De momento, parte de la obra inaugurada servirá, sin lugar a duda, como rampa de lanzamiento para ciclomotores y vehículos desprevenidos que se aventuren a pasar por el badén (no normalizado) a más velocidad de la debida. La aportación calpina a la carrera espacial.

De nuevo hay que recordar que el cine de Berlanga pretendía hacer crítica social, y no un manual de instrucciones.

El proyecto dio titulares desde el momento de su concepción. El despilfarro sinsentido de los fondos europeos, aunque sea a pagando a medias, nos ha costado no solo dinero, sino también reputación. Está claro que buscando responsabilidades, éstas nunca aparecen. En Calp nos encontramos ante una sutil combinación de Fuenteovejuna y aquella parábola de la tortuga sobre un poste.

No todo está perdido, la sensación de incomodidad en el acto inaugural fue tan intensa y palpable como el calor estival, equipo de gobierno incluido. Tal cual, que algunos viandantes espontáneos prefirieron andar la cuesta que dejarse ver con la comitiva, esperemos que mantengan esta coherencia de cara al cercano domingo electoral.

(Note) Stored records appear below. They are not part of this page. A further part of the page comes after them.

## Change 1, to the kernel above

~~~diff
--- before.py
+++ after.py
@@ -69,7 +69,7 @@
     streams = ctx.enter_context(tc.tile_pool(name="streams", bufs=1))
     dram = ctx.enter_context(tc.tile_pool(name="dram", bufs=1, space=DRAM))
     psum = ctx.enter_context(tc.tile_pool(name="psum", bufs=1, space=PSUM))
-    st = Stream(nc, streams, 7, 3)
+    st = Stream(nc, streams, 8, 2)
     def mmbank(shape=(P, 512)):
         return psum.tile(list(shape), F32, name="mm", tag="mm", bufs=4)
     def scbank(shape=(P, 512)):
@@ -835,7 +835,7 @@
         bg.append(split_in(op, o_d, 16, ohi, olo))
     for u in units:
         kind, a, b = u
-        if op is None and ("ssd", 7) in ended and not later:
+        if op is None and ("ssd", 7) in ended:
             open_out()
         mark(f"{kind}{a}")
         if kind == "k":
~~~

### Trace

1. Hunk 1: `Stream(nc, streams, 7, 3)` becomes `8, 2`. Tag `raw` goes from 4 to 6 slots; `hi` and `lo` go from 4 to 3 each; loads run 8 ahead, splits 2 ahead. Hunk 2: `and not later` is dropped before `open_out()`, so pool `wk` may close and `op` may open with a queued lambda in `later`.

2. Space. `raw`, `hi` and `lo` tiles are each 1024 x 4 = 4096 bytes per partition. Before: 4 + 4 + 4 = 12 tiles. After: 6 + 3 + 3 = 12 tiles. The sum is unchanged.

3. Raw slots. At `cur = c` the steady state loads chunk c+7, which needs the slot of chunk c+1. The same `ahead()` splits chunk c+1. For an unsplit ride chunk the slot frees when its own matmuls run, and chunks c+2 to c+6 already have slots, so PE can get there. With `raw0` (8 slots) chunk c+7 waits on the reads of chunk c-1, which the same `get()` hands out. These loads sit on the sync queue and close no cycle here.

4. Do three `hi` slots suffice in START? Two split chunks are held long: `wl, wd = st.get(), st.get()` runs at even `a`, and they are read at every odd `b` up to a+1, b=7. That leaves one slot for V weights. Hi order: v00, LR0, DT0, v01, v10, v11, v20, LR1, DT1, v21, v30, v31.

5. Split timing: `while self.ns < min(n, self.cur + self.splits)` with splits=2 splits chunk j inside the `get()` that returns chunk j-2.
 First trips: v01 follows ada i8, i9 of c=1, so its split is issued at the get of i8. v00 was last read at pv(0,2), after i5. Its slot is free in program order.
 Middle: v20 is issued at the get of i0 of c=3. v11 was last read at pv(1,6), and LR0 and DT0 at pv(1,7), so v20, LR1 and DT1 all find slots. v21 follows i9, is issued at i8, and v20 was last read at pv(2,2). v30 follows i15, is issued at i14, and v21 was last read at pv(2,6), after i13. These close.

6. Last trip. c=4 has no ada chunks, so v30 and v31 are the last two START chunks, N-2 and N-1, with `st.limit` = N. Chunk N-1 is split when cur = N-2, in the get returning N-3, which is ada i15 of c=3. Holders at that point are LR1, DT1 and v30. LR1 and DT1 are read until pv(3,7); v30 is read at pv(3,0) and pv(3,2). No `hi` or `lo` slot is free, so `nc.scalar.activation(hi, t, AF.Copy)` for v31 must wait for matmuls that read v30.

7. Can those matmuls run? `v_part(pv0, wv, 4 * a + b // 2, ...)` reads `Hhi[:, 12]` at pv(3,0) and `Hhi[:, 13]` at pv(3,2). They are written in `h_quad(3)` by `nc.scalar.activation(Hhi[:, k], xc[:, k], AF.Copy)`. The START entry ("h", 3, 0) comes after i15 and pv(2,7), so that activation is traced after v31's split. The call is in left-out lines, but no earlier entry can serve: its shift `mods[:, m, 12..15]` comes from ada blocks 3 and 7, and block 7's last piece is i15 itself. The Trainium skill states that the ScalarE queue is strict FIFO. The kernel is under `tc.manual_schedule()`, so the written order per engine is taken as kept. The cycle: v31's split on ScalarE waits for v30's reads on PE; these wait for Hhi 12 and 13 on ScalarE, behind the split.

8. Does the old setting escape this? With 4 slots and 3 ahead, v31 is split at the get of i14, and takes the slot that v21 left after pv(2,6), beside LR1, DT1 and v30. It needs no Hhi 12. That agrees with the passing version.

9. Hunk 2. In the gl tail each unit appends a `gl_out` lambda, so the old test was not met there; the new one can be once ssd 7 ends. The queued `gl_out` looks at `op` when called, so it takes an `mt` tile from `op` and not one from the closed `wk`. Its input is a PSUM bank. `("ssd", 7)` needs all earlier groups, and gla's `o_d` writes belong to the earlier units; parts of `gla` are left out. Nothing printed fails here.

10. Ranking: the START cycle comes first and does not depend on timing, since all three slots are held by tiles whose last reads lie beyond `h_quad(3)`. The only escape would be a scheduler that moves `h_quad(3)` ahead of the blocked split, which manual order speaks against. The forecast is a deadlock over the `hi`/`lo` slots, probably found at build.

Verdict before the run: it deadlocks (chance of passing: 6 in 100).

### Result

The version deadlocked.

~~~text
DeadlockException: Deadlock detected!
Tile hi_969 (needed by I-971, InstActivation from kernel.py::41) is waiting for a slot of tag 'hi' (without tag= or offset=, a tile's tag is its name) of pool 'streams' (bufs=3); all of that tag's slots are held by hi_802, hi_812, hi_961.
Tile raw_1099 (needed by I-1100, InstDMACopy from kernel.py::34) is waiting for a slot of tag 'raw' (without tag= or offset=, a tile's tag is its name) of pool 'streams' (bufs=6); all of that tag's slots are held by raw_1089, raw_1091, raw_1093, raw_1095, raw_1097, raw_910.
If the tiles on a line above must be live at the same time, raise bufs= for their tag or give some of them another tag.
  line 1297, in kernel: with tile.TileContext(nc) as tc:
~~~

Y a lo peor, no se ha acabado, aún nos quedan varios episodios por ver: por una parte, el del coste de mantenimiento en un entorno de poco uso, salitre y lluvia torrencial, y por otro, la siguiente operación, valorada en un millón de euros, la colocación de una rampa similar en la avenida Masnou. La mera concepción evoca en muchas cabezas el eco de las palabras de Maragall cuando hablaba del «tres percent». El ser humano necesita dar sentido a las cosas, y ésto, de momento, es lo único que alivia esta búsqueda.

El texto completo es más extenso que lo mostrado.